#### Data for processing:

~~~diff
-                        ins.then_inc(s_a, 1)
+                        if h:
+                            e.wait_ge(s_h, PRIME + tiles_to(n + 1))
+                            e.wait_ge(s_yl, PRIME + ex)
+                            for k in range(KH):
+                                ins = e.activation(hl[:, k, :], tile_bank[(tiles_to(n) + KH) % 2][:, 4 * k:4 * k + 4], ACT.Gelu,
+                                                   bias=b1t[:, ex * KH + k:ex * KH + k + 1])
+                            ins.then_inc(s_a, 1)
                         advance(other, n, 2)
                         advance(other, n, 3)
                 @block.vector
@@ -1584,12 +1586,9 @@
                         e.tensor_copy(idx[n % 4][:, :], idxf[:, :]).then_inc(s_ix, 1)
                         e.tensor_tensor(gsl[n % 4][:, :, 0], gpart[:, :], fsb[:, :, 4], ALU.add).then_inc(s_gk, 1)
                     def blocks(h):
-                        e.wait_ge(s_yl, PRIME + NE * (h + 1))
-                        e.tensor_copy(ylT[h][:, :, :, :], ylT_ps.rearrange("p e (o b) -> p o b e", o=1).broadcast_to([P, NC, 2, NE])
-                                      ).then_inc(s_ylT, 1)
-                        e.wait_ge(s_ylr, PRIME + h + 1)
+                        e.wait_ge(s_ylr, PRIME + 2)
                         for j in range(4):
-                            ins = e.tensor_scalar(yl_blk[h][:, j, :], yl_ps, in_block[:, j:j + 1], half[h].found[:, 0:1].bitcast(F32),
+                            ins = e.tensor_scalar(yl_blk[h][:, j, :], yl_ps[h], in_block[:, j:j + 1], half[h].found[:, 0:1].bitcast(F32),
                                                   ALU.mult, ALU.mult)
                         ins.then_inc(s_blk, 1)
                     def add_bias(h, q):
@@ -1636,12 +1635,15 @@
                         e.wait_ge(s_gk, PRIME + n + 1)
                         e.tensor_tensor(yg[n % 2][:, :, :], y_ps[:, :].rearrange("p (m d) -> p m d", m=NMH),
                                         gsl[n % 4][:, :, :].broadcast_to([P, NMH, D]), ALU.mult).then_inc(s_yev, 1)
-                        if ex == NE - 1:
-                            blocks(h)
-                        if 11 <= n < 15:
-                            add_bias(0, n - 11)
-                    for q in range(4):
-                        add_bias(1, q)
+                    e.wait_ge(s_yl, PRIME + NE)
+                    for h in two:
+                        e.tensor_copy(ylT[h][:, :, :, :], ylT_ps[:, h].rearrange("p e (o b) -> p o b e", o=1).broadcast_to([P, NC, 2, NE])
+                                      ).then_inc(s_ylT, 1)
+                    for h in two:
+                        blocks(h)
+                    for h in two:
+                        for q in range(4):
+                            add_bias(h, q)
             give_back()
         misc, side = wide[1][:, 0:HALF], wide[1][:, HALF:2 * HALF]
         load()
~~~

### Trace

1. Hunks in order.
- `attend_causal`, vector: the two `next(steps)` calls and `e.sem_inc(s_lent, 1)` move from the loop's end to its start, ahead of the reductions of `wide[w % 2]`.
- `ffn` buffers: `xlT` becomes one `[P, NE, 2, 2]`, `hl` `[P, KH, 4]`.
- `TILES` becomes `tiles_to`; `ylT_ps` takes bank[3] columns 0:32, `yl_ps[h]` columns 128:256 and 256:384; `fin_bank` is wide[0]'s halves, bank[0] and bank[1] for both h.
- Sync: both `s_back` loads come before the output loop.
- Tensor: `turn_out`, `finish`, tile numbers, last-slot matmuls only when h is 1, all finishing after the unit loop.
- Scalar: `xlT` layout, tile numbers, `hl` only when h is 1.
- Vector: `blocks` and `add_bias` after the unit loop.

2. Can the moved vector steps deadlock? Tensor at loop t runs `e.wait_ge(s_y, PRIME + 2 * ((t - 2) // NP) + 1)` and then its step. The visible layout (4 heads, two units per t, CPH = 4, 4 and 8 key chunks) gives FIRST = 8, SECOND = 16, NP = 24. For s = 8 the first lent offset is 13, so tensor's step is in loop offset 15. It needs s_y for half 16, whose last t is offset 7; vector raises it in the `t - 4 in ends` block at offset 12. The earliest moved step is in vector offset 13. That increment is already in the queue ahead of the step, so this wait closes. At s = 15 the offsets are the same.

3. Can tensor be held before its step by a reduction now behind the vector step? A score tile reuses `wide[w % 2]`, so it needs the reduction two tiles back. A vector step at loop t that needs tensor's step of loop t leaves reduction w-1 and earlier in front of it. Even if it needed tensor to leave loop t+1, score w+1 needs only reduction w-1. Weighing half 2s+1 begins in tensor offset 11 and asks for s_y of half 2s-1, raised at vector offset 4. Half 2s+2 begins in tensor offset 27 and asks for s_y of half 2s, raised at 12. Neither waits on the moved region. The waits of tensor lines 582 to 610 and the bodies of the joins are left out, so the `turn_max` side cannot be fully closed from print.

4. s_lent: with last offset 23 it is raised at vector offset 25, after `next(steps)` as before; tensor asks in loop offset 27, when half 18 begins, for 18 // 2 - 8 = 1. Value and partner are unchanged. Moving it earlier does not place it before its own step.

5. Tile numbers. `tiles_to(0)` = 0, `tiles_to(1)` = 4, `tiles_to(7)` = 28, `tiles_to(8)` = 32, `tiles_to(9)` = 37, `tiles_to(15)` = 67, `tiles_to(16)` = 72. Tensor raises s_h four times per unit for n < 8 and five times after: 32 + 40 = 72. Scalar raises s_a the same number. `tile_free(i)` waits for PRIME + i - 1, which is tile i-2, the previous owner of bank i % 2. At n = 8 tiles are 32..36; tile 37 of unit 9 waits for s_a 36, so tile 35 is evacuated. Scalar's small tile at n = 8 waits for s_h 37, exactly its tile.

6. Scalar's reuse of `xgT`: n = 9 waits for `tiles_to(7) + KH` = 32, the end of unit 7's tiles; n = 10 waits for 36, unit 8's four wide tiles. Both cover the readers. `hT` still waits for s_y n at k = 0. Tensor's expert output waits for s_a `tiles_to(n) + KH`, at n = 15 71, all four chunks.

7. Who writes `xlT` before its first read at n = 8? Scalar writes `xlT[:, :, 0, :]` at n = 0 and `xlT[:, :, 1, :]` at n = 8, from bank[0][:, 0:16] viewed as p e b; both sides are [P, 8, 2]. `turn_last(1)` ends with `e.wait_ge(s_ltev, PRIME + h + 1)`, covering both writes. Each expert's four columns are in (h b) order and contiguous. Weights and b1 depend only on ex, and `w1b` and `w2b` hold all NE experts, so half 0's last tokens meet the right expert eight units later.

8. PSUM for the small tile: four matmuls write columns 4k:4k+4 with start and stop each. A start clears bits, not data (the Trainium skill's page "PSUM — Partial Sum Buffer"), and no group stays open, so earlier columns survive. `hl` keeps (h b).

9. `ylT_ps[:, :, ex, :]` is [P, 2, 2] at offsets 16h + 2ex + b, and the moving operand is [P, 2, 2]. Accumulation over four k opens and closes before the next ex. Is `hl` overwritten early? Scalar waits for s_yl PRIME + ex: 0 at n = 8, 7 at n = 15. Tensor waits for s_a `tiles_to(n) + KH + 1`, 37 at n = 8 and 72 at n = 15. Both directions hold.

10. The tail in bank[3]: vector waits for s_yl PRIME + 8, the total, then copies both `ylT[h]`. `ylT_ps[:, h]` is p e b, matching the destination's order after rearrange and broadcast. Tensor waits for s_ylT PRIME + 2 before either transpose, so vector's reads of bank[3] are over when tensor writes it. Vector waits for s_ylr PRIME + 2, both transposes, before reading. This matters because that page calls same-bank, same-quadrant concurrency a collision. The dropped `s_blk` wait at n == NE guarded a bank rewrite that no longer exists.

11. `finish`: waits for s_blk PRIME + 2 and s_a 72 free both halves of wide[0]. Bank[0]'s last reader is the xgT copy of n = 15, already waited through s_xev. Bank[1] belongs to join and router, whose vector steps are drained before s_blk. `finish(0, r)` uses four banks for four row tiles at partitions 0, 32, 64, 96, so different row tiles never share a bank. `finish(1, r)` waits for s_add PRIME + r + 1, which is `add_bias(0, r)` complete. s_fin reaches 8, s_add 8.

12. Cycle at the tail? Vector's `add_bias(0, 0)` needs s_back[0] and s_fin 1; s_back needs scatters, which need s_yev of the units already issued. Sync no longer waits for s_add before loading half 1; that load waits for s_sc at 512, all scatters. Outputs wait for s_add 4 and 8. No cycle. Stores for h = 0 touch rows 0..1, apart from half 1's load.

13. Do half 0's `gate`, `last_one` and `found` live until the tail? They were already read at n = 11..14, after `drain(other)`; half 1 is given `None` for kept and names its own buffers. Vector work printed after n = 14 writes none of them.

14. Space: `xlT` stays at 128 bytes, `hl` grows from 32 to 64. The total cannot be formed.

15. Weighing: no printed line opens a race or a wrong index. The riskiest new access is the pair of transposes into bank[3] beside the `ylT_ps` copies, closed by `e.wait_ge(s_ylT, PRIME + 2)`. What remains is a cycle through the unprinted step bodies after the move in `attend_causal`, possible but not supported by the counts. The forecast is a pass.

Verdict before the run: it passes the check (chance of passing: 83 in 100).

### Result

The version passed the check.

#### What to produce:
What you return should consist solely of the lines from the one containing "Verdict before the" through the end of the entries above, reproduced exactly.

#### Solution to this task:
Verdict before the run: it passes the check (chance of passing: 83 in 100).

### Result

The version passed the check.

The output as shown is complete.